北冥宗主早已經摸到天體的門檻,只差一線希望就能尋到突破的契機。
“今日就是你的死期!”
葬兵宮主一臉猙獰的道,接著拔地而起,半空之中一步一步向東方棋踏來。
他每一步踏下,大地之上就出現一個方圓十丈的大坑,“咚沉悶響聲不斷的傳出。
當日在北冥大殿之中,他與東方棋也是小有摩擦,只不過後來有云光正干涉,他才沒有出氣的機會。
如今此地荒無人煙,他自然想要出一口當日的惡氣,這番作為也是存著羞辱東方棋的意思。
東方棋不慌不忙、左閃右避,一臉冷漠的看著葬兵宮主,道:“真是蠢材!連什麼事投石問路也不知道,竟然你找死我就成全你!”
東方棋開口間就要出手,遠處大地的盡頭,卻又一人踏步而來清喝道:“且慢動手!”
也不知他這聲‘且慢動手’說的是東方棋,還是葬兵宮主。
聽聞這道熟悉的聲音,兩人都是手腳一停,兩個眨眼的功夫,緯天抱著兩個酒罈,使出了地身六重的神通:縮地成寸,一步十里的跨了過來。

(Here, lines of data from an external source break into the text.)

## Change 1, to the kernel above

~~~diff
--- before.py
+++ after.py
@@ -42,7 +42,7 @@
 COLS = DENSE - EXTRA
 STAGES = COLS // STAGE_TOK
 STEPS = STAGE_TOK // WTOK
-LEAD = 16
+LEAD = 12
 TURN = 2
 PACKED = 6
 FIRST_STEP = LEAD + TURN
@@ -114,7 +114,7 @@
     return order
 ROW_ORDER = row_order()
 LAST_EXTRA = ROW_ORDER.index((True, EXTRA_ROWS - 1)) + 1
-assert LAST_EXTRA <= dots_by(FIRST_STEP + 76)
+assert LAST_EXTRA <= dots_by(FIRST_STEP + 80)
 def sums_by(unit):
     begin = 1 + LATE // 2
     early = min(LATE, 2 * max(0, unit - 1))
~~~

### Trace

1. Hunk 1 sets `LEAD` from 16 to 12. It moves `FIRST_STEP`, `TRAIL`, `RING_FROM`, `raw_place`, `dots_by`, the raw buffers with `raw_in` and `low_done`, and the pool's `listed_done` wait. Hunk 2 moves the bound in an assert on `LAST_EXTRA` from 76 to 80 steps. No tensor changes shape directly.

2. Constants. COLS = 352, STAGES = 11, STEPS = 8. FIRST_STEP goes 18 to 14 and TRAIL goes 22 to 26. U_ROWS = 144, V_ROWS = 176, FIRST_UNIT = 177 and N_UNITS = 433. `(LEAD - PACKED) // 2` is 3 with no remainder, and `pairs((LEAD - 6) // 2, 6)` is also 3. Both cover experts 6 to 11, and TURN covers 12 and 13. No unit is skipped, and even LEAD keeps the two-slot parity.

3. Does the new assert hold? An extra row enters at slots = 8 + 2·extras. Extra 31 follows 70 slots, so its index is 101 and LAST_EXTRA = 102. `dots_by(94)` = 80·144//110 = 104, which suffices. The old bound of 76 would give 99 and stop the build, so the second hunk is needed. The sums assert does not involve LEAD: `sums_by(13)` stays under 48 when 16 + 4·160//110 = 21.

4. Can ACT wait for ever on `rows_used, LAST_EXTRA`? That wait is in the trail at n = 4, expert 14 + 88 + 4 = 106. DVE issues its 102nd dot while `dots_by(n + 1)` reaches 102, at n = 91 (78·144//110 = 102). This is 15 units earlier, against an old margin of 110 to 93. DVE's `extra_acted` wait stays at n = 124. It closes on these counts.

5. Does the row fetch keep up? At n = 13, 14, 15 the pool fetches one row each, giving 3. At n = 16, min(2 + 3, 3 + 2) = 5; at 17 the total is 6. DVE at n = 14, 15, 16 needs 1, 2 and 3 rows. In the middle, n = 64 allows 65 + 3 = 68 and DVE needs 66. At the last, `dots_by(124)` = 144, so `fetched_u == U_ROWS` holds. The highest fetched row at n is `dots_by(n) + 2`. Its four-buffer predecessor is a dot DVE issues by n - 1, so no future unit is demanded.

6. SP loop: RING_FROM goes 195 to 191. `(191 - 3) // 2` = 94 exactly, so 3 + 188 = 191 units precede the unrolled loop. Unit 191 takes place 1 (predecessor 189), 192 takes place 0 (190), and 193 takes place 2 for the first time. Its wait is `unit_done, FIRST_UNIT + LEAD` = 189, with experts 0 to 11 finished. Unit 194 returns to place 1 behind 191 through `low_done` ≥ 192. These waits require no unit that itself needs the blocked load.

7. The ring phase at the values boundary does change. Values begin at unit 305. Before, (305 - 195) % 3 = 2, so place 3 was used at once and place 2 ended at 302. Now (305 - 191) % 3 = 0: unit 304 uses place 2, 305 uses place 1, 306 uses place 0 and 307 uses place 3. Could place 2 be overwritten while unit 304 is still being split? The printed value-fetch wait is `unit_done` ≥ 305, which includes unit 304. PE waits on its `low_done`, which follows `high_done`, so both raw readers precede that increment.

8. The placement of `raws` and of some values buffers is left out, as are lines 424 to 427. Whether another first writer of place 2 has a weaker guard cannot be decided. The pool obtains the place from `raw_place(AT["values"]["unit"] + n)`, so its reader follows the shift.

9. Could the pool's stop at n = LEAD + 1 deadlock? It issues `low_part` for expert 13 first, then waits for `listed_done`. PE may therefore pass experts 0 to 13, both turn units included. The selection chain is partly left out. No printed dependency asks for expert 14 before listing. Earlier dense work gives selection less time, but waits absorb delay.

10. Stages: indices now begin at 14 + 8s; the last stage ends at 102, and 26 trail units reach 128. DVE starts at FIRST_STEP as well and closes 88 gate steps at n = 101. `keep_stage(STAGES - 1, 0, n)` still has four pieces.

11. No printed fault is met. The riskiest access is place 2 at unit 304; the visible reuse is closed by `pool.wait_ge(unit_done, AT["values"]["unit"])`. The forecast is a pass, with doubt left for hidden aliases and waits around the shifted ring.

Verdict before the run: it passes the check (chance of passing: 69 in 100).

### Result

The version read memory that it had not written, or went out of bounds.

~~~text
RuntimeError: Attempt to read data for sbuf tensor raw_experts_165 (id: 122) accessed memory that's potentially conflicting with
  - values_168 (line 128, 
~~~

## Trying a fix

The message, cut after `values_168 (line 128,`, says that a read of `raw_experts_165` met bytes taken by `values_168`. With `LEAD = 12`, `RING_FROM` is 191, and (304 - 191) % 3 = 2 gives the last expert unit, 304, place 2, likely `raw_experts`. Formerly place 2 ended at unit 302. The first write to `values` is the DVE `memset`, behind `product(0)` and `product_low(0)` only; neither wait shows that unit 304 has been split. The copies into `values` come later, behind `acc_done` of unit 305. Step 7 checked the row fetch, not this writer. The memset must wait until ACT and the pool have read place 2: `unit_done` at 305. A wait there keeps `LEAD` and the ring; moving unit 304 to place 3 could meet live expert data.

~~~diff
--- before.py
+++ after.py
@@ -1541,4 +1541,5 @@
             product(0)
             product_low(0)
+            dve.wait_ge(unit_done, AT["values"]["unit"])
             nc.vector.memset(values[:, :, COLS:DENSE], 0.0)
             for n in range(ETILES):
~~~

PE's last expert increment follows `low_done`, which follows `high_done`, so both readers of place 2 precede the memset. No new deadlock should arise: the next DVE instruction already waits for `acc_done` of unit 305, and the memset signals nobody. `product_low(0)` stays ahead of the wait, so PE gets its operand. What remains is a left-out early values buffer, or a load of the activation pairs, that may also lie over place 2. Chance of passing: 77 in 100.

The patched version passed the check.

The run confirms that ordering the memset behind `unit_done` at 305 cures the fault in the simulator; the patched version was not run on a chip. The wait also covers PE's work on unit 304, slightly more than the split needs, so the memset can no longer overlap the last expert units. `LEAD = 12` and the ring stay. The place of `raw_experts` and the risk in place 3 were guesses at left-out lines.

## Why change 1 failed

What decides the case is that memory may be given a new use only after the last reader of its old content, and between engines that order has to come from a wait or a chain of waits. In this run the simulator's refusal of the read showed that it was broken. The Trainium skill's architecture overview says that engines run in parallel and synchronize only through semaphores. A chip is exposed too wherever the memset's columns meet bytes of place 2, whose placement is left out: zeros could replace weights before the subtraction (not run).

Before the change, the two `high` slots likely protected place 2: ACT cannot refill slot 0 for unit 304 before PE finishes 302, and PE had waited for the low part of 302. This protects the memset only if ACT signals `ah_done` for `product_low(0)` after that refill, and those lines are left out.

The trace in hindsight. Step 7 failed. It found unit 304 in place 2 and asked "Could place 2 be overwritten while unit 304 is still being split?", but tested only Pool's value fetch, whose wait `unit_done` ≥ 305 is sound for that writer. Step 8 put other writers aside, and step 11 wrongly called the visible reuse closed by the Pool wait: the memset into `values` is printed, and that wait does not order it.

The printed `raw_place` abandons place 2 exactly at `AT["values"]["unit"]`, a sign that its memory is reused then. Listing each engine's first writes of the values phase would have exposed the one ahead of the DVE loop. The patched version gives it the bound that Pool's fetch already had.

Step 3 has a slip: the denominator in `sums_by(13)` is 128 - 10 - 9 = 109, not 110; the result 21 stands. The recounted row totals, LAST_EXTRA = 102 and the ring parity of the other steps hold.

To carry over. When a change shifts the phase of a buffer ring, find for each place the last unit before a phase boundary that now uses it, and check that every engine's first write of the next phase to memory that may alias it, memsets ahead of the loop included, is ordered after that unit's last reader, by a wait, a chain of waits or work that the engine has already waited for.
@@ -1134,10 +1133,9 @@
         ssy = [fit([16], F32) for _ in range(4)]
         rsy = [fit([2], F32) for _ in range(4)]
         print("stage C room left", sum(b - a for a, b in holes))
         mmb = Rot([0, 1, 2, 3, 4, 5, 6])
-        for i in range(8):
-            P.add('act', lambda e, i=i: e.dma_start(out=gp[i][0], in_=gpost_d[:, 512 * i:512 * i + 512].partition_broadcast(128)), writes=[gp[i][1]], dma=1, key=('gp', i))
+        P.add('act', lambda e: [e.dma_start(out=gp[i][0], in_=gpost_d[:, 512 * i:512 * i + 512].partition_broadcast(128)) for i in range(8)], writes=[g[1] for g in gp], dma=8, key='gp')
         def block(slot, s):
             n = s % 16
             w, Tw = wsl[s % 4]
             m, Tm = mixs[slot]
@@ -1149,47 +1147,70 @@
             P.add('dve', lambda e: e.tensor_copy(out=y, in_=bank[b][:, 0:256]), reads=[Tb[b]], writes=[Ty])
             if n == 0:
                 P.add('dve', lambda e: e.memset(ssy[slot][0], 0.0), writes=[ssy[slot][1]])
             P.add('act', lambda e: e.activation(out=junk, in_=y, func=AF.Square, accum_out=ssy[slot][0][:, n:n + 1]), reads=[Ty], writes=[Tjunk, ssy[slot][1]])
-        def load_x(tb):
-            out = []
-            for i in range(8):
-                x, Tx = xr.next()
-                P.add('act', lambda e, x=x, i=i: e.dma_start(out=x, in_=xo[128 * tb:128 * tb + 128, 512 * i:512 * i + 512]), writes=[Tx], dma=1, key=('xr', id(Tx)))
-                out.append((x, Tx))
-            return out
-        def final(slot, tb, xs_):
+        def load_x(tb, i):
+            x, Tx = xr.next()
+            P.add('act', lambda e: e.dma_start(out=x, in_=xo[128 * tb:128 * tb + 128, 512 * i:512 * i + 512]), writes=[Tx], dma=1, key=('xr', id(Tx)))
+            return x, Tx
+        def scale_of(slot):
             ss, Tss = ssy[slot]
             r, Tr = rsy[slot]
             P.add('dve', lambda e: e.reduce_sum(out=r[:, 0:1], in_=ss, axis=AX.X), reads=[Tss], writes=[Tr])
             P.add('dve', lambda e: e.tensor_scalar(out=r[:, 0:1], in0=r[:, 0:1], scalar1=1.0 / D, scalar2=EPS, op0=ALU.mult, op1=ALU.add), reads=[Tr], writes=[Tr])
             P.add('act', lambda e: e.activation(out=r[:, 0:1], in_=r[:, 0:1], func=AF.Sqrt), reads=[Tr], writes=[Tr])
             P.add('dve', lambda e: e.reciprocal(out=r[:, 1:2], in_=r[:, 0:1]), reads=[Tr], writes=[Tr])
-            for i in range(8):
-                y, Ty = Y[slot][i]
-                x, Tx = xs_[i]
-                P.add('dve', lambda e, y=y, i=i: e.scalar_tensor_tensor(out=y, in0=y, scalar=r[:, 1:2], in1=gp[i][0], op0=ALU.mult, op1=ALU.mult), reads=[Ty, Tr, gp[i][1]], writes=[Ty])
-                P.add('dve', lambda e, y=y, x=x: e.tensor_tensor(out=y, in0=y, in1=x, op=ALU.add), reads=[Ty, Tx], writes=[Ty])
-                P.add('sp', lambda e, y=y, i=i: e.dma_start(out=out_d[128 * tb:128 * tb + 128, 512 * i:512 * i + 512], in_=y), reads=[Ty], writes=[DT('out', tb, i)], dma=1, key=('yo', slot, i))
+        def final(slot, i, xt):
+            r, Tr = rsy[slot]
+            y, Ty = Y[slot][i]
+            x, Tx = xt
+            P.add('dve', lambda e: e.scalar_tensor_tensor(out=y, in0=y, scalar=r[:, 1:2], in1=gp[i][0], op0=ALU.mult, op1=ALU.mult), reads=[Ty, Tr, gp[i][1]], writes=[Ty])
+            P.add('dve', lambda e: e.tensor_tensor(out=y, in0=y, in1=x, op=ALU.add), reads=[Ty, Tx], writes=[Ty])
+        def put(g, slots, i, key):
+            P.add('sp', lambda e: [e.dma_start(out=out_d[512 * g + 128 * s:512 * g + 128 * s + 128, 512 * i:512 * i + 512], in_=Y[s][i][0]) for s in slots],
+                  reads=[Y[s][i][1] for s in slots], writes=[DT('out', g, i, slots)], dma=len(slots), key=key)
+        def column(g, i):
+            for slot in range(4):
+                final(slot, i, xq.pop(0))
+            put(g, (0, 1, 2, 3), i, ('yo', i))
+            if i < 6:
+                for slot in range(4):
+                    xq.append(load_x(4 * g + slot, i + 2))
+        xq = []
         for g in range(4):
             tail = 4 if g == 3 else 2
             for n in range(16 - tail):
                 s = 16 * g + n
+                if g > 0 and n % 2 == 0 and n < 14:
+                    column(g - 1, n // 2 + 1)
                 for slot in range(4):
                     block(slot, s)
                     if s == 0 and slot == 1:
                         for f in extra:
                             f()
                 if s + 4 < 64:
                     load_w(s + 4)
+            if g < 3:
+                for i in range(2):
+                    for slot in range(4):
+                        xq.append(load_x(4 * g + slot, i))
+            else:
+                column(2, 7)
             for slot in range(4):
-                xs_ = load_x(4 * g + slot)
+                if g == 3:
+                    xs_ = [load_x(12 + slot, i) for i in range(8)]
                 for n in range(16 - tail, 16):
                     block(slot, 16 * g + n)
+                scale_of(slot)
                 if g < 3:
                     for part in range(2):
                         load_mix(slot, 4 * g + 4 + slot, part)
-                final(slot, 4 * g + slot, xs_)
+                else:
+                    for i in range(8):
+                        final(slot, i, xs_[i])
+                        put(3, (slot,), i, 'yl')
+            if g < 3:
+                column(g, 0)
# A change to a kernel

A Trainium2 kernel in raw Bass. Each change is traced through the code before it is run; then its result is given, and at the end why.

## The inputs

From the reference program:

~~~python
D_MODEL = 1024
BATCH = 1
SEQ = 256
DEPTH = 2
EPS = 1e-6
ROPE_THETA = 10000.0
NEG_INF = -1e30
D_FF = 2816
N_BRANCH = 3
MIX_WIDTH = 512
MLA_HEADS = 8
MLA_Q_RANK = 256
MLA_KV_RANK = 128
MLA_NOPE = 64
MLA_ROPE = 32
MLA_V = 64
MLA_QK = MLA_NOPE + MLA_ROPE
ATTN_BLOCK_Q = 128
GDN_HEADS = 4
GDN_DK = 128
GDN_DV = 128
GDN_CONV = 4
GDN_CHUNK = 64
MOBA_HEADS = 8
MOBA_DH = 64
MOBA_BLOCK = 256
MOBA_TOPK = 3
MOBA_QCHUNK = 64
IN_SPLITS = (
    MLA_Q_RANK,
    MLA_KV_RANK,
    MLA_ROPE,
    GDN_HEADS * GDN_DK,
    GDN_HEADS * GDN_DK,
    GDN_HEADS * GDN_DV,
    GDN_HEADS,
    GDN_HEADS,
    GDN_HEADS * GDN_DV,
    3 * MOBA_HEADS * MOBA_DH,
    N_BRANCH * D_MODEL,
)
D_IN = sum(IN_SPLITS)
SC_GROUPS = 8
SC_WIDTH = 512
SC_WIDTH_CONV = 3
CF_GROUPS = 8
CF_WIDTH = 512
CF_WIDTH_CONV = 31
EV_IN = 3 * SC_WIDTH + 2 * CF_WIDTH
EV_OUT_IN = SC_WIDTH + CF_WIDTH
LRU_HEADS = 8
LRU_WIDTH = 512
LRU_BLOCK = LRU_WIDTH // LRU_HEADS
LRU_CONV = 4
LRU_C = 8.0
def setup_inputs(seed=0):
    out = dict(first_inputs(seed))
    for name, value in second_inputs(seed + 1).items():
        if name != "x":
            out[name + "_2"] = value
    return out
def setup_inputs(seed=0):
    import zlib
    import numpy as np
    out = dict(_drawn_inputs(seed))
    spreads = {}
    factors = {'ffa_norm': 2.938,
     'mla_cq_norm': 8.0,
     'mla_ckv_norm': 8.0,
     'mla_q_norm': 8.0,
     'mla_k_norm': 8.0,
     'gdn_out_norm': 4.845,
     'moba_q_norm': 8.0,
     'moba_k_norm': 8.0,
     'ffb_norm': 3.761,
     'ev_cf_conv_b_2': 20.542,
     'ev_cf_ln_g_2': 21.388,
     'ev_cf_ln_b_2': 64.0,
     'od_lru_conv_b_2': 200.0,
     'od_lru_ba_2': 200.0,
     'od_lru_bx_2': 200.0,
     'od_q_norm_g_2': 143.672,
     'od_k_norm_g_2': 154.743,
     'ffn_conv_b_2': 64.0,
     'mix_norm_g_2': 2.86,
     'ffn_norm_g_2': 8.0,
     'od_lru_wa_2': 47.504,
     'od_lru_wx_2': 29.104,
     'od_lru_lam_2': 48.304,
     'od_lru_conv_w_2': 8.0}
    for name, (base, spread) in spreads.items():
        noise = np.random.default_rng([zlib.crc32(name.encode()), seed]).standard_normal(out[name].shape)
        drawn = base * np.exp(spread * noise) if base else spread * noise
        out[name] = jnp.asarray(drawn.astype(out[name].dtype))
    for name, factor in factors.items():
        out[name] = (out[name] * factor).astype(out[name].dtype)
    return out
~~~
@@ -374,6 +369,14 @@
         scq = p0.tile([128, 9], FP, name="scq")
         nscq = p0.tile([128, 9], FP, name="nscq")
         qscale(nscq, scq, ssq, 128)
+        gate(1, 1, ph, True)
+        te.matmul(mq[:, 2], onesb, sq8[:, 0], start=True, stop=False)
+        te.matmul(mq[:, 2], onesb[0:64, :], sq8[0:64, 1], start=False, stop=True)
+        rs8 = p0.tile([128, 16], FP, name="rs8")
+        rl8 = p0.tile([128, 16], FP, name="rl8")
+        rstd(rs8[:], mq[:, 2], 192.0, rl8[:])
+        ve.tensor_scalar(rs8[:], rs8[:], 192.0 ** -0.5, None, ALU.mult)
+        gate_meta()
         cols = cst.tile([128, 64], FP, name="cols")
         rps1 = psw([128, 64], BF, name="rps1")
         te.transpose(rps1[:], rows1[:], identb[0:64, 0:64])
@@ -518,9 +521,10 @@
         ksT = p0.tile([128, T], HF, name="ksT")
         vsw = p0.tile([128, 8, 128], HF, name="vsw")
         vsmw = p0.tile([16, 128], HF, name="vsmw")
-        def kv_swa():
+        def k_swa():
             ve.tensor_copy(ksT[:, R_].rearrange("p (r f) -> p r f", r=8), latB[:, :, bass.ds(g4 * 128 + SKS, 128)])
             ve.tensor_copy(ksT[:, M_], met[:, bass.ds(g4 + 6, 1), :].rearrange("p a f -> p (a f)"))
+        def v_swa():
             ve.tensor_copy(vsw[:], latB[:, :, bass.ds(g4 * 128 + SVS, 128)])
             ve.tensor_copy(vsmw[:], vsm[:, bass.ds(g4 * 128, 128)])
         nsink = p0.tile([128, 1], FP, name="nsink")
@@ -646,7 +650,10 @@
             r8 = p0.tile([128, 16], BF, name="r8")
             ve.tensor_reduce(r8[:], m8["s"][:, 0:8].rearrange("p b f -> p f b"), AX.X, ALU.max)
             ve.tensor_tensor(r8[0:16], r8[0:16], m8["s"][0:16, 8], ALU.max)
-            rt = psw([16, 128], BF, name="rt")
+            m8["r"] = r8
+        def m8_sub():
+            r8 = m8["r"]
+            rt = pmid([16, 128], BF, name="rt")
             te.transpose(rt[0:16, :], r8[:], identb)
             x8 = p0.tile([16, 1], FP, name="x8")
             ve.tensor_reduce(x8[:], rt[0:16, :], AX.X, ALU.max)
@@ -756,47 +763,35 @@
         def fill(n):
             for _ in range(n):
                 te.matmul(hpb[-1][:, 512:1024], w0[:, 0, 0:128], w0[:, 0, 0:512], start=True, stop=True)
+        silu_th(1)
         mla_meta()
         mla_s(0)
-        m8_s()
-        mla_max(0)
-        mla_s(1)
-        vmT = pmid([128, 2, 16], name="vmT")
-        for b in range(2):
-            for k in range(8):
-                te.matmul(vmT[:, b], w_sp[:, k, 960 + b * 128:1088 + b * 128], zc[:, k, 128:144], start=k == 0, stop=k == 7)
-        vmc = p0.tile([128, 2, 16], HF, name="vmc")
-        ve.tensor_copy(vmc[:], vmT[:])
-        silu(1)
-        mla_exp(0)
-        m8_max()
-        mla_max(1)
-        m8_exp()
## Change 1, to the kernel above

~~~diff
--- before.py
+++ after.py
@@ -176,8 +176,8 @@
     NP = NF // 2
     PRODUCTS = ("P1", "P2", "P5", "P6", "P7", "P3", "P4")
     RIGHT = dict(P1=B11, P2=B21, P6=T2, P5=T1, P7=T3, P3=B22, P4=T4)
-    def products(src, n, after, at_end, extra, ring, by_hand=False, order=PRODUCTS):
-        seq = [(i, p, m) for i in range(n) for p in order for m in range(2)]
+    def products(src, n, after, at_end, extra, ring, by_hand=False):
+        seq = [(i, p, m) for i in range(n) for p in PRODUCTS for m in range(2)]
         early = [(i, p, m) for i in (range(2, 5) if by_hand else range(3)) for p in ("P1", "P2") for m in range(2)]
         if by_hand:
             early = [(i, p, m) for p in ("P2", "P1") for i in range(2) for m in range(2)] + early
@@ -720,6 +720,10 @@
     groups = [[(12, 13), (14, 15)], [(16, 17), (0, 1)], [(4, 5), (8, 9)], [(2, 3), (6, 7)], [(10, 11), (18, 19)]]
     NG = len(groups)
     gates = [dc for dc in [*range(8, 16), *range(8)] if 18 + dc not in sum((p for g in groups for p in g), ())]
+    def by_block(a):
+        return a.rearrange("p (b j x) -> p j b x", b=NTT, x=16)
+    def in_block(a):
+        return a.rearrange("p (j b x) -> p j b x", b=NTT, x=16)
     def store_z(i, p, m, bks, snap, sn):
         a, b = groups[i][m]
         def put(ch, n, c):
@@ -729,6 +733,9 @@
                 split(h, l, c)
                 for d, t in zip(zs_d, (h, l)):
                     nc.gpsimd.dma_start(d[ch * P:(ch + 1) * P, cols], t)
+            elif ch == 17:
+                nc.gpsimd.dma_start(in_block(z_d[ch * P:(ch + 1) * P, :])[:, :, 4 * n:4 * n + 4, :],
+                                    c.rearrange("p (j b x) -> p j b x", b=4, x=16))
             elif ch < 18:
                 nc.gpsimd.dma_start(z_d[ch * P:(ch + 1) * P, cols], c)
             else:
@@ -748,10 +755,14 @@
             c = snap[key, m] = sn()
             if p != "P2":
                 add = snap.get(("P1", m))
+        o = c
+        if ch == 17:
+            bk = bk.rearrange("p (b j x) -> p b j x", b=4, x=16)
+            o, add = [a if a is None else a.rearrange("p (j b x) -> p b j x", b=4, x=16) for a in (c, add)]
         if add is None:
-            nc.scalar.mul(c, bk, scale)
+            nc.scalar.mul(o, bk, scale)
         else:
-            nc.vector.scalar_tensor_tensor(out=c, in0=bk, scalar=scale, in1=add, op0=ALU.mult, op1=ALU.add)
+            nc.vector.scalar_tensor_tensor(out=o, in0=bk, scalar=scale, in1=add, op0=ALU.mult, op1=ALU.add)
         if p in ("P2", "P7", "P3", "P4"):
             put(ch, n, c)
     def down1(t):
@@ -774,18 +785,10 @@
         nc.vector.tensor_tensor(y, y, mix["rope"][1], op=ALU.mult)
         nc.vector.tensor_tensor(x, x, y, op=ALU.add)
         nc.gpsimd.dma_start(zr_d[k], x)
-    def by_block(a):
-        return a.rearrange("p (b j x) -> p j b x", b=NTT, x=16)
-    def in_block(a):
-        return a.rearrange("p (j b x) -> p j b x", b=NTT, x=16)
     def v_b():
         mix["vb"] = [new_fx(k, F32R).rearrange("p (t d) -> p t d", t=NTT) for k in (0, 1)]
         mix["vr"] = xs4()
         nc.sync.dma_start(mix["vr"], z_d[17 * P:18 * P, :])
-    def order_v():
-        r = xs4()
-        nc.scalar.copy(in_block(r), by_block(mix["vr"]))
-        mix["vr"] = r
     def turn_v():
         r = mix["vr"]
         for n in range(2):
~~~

“葬兵宮主,請給本座個薄面,切勿動手,我是來為東方師弟送行而來,你若有興趣也可喝上一杯。”
緯天看著葬兵宮主,一揚手中的酒罈示意著,接著像東方棋道:“總算相識一場,你我也算的上朋友,將要離去,怎麼不給我打聲招呼。”
東方棋聞言一愣,兩人的交情說深也不深、說淺也不淺,正要開口解釋之間,葬兵宮主卻咆哮的衝了過來。
“給你薄面,你算什麼東西,不過是我北冥宗養的一條狗而已!他是宗主要的人,本座要帶他回去,你敢攔我!”
葬兵宮主輕視的看了緯天一眼,口出狂言,三道十五丈長拇指粗細的大地法則從他氣海衝入,直奔東方棋而來,顯然沒把緯天放在眼裡。
而他那句“你算什麼東西,不過是我北冥宗養的一條狗而已”這句話顯然刺痛了緯天的痛楚,引得緯天的眼中一陣殺機大盛。
緯天是北冥宗的第二高手,也是北冥宗的金牌打手,但由於生死直接控制在宗主手中,因此他和種法宮的地位一直都極為低下。
說他是北冥宗的一條狗也沒錯,只是從來無人當面說出來,今日葬兵宮主得了宗主的令諭要帶回東方棋,一時狗仗人勢之下說漏了嘴。
“本座若是條狗,你連狗都不如。難道你現在還不明白,宗主是讓你來投石問路、探路送死的嗎?”
緯天臉色一寒,體內衝出一條二十多丈長胳膊粗的法則,狠狠的衝碎了葬兵宮主的三道拇指粗的大地法則,結結實實的抽打他的身軀上。